→ Data provided
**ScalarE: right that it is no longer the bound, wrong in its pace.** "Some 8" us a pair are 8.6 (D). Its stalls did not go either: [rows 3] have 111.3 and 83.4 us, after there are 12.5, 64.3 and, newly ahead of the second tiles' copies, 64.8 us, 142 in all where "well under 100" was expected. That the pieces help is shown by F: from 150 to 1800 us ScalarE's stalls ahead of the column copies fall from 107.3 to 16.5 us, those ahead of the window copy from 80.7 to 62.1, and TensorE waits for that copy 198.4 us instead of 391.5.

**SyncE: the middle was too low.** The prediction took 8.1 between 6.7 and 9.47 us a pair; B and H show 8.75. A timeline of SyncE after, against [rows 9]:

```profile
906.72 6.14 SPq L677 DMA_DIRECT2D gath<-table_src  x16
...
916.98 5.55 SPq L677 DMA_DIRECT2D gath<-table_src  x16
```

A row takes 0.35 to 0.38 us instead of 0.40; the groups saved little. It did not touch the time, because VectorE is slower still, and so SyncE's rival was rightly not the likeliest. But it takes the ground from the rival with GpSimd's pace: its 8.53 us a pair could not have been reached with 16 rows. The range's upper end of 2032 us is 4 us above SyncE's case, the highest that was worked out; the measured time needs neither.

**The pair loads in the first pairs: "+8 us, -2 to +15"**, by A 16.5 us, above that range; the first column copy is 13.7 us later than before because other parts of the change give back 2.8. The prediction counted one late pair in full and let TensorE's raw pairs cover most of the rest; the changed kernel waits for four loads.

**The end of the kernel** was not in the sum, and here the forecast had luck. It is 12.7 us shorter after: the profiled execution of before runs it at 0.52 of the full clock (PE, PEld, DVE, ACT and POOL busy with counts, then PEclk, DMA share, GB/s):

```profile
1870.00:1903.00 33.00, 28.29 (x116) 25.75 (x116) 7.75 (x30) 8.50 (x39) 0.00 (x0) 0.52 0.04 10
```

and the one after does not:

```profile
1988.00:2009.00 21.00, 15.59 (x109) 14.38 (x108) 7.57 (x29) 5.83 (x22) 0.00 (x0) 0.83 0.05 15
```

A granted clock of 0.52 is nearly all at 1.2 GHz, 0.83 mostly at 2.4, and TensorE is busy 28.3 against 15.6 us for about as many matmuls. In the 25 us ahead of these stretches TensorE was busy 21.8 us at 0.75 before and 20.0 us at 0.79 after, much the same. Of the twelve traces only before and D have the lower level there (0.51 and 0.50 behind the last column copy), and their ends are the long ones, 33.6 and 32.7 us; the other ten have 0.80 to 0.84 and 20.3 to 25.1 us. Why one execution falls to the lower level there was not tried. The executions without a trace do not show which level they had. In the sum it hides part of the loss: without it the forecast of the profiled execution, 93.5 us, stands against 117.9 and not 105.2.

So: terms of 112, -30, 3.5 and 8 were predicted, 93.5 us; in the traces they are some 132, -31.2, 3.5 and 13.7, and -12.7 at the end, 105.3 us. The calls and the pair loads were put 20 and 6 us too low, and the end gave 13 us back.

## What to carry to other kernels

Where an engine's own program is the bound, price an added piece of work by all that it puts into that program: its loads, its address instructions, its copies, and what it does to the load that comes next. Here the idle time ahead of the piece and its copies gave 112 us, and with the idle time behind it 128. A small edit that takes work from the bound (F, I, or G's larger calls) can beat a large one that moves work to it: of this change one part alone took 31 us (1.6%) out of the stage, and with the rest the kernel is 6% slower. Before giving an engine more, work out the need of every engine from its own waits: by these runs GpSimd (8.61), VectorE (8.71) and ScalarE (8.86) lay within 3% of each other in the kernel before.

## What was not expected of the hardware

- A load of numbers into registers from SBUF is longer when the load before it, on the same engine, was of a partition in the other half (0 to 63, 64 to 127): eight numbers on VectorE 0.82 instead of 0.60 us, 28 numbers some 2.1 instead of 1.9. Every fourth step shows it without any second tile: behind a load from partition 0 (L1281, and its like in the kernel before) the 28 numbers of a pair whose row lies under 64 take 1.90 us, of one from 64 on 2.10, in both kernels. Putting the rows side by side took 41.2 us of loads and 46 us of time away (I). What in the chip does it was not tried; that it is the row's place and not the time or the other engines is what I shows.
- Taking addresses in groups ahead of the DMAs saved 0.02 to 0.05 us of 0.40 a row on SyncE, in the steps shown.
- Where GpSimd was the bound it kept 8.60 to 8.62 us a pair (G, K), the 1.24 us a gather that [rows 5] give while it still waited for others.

→ What the exercise asks
Only the lines above starting with the one with "So: terms of" and going through the one with "## What was not expected of the hardware" are to be copied, word for word and with both ends kept.

→ Finished exercise
So: terms of 112, -30, 3.5 and 8 were predicted, 93.5 us; in the traces they are some 132, -31.2, 3.5 and 13.7, and -12.7 at the end, 105.3 us. The calls and the pair loads were put 20 and 6 us too low, and the end gave 13 us back.

## What to carry to other kernels

Where an engine's own program is the bound, price an added piece of work by all that it puts into that program: its loads, its address instructions, its copies, and what it does to the load that comes next. Here the idle time ahead of the piece and its copies gave 112 us, and with the idle time behind it 128. A small edit that takes work from the bound (F, I, or G's larger calls) can beat a large one that moves work to it: of this change one part alone took 31 us (1.6%) out of the stage, and with the rest the kernel is 6% slower. Before giving an engine more, work out the need of every engine from its own waits: by these runs GpSimd (8.61), VectorE (8.71) and ScalarE (8.86) lay within 3% of each other in the kernel before.

## What was not expected of the hardware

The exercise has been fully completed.